Super Bowl Neuroscience

Subutai Ahmad • VP Research

We are slowly recovering from the disappointing 49er loss to the Ravens in the
Superbowl. For those who watched it, it was a tremendously exciting game. In
fact the events of the last few minutes had a significant effect on our Sparse
Pool result!

We promised to explain how the Sparse Football Pool relates to the brain, the
CLA (Numenta’s Cortical Learning Algorithm) and Intelligence. The CLA relies on
Sparse Distributed Representations, a form of information representation where
you have a bunch of 0s and 1s. Most of the numbers are 0s and a few of them
are 1s (hence the term "Sparse"). In fact, each entry to the pool was an
SDR—nine 1s and twenty-one 0s. SDRs are also the fundamental way our
brain represents information. At any point in time, most of the neurons in our
brain are quiet and a small percentage of them are firing. It turns out that
this form of representation can have some really interesting properties.
I constructed the Football Pool specifically so I could highlight some of
these points. In the brain the numbers are, of course, far larger and the
situation is a lot more complex, but we can illustrate the basic concepts
using the Pool.

Numerical Properties Of SDRs

Even though there are only a small number of 1s, systems using SDRs can uniquely
represent a massive number of patterns. Let’s ask the following question: given
that you can only select 9 True answers out of 30, how many unique entries are
there? The answer turns out to be larger than you might guess: there are
14,307,150 possible unique entries! (I know that sounds like a lot—it’s
based on a concept called
"binomial coefficients").
In Grok our patterns have 40 bits on out of 2048. The number of unique patterns
is an unimaginably large 2.37 x 10^84! Give or take 10^80.

What is the chance someone else can have the exact same answer as you? Assuming
everything is random, that’s just the flip side of the above question: it is 1
in 14,307,150. Even your identical twin would have a hard time guessing your
answer.

What is the chance of someone getting a perfect score? There were 12 Trues in
the final answer. Picking any 9 out of those 12 would be fine. There are 220
possible perfect answers, so again, if everything was random, the chance of
getting a perfect score is about 220/14,307,150, or about 1 in 65,032.

OK, even if you don’t get a perfect score, what is a good score? The chance of
getting a score of 8 is 1 in 28,903. The chance of getting a 7 is still very
rare: only 1 in 18,065. Now, here’s a puzzler: we had less than 150 entries
yet two people had a score of 7. How is this possible? Either the constellations
were lined up perfectly, or there is something else going on. Turns out we can
ignore astrology—there is another answer. The fact that a highly
improbable event occurred tells us that there is something really non-random
happening.

Semantic Properties Of SDRs

The world is not random, and neither were the questions.

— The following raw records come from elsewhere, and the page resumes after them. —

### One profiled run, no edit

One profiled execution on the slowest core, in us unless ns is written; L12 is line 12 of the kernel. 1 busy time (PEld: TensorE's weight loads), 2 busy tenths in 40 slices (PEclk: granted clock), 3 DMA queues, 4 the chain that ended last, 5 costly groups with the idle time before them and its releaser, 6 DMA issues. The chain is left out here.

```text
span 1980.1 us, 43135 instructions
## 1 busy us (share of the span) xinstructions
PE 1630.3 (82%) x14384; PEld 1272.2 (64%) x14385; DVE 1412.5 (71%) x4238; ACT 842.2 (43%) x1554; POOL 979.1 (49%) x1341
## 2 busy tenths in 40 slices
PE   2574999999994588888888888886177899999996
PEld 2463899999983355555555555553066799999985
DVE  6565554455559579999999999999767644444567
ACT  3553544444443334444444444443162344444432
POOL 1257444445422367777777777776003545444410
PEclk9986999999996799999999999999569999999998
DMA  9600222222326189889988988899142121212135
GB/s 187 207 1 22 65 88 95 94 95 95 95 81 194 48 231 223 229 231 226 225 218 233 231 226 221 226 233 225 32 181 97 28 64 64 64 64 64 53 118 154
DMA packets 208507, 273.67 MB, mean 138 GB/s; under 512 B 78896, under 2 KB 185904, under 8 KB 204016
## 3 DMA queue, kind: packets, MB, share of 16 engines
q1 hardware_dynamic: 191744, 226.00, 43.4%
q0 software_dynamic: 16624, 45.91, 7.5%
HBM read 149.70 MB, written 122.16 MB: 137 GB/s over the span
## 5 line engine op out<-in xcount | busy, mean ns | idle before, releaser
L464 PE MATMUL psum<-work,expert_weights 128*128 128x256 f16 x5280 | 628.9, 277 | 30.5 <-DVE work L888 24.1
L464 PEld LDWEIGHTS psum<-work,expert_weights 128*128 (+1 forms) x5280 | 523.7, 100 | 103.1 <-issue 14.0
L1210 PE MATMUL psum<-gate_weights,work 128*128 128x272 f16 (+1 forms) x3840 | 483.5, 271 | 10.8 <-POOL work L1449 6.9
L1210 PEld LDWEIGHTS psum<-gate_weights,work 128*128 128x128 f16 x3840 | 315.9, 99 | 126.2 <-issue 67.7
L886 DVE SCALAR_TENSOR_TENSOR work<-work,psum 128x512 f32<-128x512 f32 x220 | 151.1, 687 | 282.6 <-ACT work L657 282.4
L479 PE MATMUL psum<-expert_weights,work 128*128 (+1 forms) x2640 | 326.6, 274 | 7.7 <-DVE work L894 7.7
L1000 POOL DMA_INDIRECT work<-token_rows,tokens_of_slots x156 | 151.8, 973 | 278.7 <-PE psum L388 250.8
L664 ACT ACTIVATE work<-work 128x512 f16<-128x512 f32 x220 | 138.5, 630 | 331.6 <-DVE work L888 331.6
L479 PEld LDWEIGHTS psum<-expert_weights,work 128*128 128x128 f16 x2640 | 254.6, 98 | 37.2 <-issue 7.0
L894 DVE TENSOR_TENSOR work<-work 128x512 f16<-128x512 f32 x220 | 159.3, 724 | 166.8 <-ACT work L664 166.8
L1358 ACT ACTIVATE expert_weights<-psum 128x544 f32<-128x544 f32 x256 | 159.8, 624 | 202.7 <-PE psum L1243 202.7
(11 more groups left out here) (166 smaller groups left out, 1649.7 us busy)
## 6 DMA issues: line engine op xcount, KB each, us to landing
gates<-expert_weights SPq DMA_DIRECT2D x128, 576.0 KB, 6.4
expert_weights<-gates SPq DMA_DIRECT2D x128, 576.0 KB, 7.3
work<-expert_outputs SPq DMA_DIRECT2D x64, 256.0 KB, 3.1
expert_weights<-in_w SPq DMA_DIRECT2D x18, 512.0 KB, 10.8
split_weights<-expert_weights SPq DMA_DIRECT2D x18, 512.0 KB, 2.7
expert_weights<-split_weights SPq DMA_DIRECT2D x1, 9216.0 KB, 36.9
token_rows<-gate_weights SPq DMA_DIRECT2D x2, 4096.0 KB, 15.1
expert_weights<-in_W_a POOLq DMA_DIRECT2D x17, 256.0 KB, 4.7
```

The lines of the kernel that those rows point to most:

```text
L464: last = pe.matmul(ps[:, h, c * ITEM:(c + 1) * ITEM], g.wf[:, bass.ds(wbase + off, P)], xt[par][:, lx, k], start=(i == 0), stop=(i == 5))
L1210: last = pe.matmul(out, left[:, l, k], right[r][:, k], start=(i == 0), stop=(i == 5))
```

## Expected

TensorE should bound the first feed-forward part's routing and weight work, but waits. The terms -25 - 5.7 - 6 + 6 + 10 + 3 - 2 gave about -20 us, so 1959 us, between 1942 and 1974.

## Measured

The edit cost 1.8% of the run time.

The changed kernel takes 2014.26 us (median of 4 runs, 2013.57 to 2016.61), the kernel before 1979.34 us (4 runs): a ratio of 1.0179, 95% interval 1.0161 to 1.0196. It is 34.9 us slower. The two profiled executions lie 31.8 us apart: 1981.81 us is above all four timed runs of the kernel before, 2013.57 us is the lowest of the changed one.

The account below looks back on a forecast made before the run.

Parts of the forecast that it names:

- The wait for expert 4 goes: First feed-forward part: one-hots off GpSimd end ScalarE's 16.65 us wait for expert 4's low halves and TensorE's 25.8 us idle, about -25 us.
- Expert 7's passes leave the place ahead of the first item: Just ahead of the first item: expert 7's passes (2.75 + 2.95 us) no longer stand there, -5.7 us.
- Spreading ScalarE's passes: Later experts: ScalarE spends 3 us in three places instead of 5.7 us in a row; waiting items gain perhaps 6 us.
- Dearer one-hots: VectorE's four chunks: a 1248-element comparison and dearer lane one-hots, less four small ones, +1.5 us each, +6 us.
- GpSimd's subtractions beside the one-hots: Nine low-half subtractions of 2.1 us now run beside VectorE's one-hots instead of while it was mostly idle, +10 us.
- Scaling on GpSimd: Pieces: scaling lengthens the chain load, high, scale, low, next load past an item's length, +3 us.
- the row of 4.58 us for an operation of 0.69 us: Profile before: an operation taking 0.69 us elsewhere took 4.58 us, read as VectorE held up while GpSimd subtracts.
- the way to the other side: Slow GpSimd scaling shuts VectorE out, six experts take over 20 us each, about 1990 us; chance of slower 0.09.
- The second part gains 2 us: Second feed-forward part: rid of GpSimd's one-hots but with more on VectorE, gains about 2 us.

The questions were
grouped into similar semantic categories and the SDR corresponding to each entry
represents these semantics. Here are four aspects of this:

SDRs can represent specific information: Each person’s answer reveals
something about the way they thought about the game. This could be very
specific. Suppose you answered True to Question 11 (Frank Gore will rush for
more yards than Ray Rice). That tells us you predicted Frank Gore would do well.

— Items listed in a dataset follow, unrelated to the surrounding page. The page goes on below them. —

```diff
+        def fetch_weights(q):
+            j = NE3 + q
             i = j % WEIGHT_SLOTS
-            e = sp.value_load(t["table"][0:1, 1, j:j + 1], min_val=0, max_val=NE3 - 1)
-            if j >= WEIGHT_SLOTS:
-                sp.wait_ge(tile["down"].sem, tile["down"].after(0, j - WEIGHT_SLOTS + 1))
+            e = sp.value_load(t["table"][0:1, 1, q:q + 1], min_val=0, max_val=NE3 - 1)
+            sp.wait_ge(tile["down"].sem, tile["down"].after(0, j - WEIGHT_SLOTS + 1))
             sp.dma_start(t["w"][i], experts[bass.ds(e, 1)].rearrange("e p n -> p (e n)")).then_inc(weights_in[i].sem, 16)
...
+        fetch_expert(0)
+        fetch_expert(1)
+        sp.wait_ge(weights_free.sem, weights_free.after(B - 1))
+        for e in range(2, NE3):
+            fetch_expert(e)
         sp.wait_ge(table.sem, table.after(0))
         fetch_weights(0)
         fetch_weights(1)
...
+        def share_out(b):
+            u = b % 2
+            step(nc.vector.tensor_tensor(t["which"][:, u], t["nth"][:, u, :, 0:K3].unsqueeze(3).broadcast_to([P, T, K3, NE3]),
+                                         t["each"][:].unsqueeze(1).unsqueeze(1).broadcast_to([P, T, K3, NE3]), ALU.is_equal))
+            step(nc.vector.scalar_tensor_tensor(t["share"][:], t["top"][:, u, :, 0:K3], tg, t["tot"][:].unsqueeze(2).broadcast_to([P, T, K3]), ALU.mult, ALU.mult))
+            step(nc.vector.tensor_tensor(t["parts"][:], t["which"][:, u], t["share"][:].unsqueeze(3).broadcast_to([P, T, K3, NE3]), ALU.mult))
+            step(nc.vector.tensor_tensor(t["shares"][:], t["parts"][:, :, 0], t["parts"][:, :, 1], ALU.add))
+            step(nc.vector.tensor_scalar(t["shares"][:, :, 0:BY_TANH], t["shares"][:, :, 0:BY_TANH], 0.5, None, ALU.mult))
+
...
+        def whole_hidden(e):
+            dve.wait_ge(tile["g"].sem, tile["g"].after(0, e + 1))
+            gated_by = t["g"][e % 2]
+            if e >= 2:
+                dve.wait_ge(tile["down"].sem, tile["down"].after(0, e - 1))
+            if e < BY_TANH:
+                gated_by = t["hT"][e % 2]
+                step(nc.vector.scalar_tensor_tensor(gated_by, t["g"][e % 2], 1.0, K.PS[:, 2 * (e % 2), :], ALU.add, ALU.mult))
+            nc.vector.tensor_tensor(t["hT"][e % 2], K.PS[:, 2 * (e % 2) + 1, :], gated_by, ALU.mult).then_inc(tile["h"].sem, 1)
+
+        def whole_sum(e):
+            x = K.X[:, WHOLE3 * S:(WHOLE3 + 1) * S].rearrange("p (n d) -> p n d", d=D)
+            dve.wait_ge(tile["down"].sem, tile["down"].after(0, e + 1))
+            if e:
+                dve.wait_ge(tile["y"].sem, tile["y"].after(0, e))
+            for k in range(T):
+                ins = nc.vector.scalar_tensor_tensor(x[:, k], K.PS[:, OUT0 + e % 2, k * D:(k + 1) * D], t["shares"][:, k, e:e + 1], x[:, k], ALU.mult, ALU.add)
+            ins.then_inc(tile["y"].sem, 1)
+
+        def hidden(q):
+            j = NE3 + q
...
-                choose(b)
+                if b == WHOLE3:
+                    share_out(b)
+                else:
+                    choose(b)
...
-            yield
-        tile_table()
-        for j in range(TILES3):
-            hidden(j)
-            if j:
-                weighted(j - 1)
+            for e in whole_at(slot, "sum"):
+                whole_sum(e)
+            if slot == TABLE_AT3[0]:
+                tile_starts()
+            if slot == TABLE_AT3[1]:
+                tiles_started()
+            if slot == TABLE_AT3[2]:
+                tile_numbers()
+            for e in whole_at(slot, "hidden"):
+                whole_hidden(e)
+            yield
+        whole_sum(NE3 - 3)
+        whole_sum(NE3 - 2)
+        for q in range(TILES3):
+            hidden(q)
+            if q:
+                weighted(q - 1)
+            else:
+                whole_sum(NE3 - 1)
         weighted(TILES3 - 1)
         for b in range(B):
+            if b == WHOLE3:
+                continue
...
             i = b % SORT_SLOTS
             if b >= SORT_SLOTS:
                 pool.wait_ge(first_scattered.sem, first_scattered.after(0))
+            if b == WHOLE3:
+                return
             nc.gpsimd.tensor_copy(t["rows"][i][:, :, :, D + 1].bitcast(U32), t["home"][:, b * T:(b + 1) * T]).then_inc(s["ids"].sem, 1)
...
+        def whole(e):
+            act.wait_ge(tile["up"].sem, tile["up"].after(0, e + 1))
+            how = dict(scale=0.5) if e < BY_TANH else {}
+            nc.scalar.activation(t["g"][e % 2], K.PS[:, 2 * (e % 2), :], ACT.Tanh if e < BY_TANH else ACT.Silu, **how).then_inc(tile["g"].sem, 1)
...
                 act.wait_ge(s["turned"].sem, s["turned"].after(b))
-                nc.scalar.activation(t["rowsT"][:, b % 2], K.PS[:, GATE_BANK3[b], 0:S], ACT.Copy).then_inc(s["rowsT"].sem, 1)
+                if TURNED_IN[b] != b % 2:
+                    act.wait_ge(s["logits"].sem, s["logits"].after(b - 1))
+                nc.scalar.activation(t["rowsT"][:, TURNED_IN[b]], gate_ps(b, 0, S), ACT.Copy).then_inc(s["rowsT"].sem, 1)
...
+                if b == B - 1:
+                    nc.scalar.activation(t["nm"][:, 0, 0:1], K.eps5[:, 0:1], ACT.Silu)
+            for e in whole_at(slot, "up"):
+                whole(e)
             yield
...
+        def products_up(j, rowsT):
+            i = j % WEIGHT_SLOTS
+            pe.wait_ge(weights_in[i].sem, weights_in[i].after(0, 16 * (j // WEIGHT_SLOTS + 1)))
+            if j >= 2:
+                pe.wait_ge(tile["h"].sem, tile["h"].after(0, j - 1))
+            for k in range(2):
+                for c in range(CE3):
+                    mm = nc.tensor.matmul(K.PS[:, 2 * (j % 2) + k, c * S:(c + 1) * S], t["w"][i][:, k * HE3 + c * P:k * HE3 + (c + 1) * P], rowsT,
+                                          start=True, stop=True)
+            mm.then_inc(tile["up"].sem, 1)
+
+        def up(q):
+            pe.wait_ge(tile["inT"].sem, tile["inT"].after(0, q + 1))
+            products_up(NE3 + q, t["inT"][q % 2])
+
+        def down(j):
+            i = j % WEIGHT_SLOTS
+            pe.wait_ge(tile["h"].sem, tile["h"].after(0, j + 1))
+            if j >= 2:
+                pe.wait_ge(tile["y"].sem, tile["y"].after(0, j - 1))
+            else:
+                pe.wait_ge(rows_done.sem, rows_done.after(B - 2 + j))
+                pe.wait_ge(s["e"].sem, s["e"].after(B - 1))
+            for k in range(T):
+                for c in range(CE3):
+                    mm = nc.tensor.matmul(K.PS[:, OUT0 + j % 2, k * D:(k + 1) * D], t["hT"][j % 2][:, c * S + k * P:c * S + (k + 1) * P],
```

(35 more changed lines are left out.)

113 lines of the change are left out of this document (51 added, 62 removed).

SDRs can represent complex information: Suppose you answered True to
questions 2, 3, 5, 14, 17, 21, and 22 (Question Group 1 below). This probably
means you predicted it would be an exciting game. On the other hand if you
answered True to questions 6, 9, 10, 11, 16, 19, 23, 24, and 26 (Question Group
2 below) it means you predicted the 49ers were going to dominate the Ravens.
So, SDRs can represent something specific but can also implicitly represent
complex high level information. Isn’t that a key to intelligence and intelligent
representations?

SDRs represent subtle variations using a distributed code: The questions
are "overlapping" and so the information is distributed. For example, questions
2, 3, and 5 in Group 1 have a lot in common. This means you don’t have to answer
True to all the questions in Group 1. Even answering True to, say, any 3 or 4 of
them would be sufficient to tell us you thought the game was going to be
exciting. You can convey more or less subtlety by choosing exactly which ones
you answer as True. A partial answer tells us something about your thoughts and
no particular answer is critical. This is exactly analogous to the brain: a
sparse set of active neurons can represent lots of subtlety and complexity.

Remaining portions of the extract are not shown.